Artigos de Braulio Tavares em sua coluna diária no "Jornal da Paraíba" (Campina Grande-PB), desde o 0001 (23 de março de 2003) até o 4098 (10 de abril de 2016). Do 4099 em diante, os textos estão sendo publicados apenas neste blog, devido ao fim da publicação do jornal impresso.
sexta-feira, 19 de fevereiro de 2010
1673) A palavra Eu (23.7.2008)
As palavras e as frases que usamos determinam nosso modo de pensar. Não é uma relação mecânica de causa-e-efeito, mas ninguém pode negar que acontece.
Tanto é verdade que as livrarias estão cheias de livros de auto-ajuda ensinando a gente a dizer “estou com um desafio criativo” em vez de “problema sério”, porque o modo como a gente verbaliza uma situação mobiliza de maneira diferente nossa energia psíquica.
Toda sintaxe é uma forma de poder.
William S. Burroughs, autor de Almoço Nu e Junkie (ambos traduzidos em 2005 pela Ediouro), foi um escritor obcecado com os processos de dominação mental e de exercício do poder que existem por trás de nosso discurso verbal.
Burroughs é conhecido por livros onde há um tratamento franco e direto do homossexualismo e do uso de drogas, o que já lhe valeu processos, livros proibidos pela censura, etc.
Também é um dos principais expoentes da Geração Beat (juntamente com Jack Kerouac e Allen Ginsberg) e é considerado por muitos (por mim, principalmente) como um dos grandes escritores de ficção científica situados fora do “ambiente” da FC.
Diz Burroughs, em seu livro The Job:
“O verbo TO BE poderia muito bem ser eliminado de todas as línguas. A identidade que afirma “é” sempre traz consigo a implicação disto e de nada mais, traz consigo o sinal de uma condição permanente. Do mesmo modo, o artigo “THE” contém a implicação de algo único: o Deus, o Universo, o caminho, o certo, o errado. Esse artigo deveria ser eliminado e substituído sempre pelo artigo “A”: um universo, um caminho, etc. (...) O conceito de “OR” também deveria ser eliminado e substituído pelo conceito de “AND”.
Isto me lembra umas teorias de viés anarquista nos anos 1970, em que éramos aconselhados a não dizer “o Governo” e sim “a Administração”, porque “governo” passa uma idéia de controle, de comando, e “administração” revela o que os governantes de fato são: pessoas encarregadas de administrar bens alheios (no caso, do Povo).
Era o mesmo pessoal que, em Salvador, nessa época, completava com “ss” sutis as pichações de muro que diziam “Abaixo a Ditadura!”, fazendo: “Abaixo as Ditaduras!”, para nos lembrar que nosso problema não era apenas a ditadura de direita que vigorava no Brasil, mas todas as ditaduras do mundo.
Burroughs também dizia:
“Seja lá o que você for, você não é a palavra EU, assim como não é aquele conjunto de informações que estão impressas no seu passaporte”.

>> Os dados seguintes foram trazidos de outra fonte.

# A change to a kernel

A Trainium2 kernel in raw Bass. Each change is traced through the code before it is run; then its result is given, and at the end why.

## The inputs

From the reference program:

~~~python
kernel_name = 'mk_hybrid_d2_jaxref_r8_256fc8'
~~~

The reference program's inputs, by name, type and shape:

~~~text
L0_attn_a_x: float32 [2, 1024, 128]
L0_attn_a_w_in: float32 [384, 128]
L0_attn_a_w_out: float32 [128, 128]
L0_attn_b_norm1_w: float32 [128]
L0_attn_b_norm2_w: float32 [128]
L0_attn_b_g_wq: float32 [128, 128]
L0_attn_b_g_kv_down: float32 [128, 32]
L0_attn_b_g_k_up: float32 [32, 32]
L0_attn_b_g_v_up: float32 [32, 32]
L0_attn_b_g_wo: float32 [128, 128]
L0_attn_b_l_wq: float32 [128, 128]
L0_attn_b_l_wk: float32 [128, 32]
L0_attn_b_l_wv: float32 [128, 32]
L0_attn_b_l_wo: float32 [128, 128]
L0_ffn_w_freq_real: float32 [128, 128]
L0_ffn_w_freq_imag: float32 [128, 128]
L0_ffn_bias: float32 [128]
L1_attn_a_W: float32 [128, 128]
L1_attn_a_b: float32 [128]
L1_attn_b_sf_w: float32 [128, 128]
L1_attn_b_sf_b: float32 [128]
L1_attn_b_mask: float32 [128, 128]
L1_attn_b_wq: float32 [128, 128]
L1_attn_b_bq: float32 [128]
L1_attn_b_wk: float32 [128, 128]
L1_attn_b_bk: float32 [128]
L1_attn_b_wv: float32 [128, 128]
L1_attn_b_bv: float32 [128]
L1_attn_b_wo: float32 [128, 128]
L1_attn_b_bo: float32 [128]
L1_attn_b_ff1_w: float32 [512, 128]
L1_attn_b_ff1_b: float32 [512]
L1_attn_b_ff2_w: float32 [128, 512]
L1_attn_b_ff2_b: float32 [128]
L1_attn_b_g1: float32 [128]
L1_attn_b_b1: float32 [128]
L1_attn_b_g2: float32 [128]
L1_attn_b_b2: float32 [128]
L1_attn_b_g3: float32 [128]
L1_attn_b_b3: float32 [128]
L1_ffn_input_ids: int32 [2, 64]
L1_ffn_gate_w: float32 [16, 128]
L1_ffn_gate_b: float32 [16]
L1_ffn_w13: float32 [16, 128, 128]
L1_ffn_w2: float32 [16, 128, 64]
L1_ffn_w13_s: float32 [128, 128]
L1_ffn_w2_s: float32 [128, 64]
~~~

Esta é uma afirmação muito próxima do que dizia Fernando Pessoa sobre a multiplicidade e divisibilidade do Eu, que é heterogêneo, contraditório.
Burroughs e Pessoa são dois escritores que foram muito fundo na investigação deste mais elusivo dos conceitos, o da identidade pessoal, identidade psicológica. A vida e obra dos dois são sintomas da fragmentação e do estranhamento que são características essenciais da arte do século 20. É um momento da História em que o Eu se estilhaçou.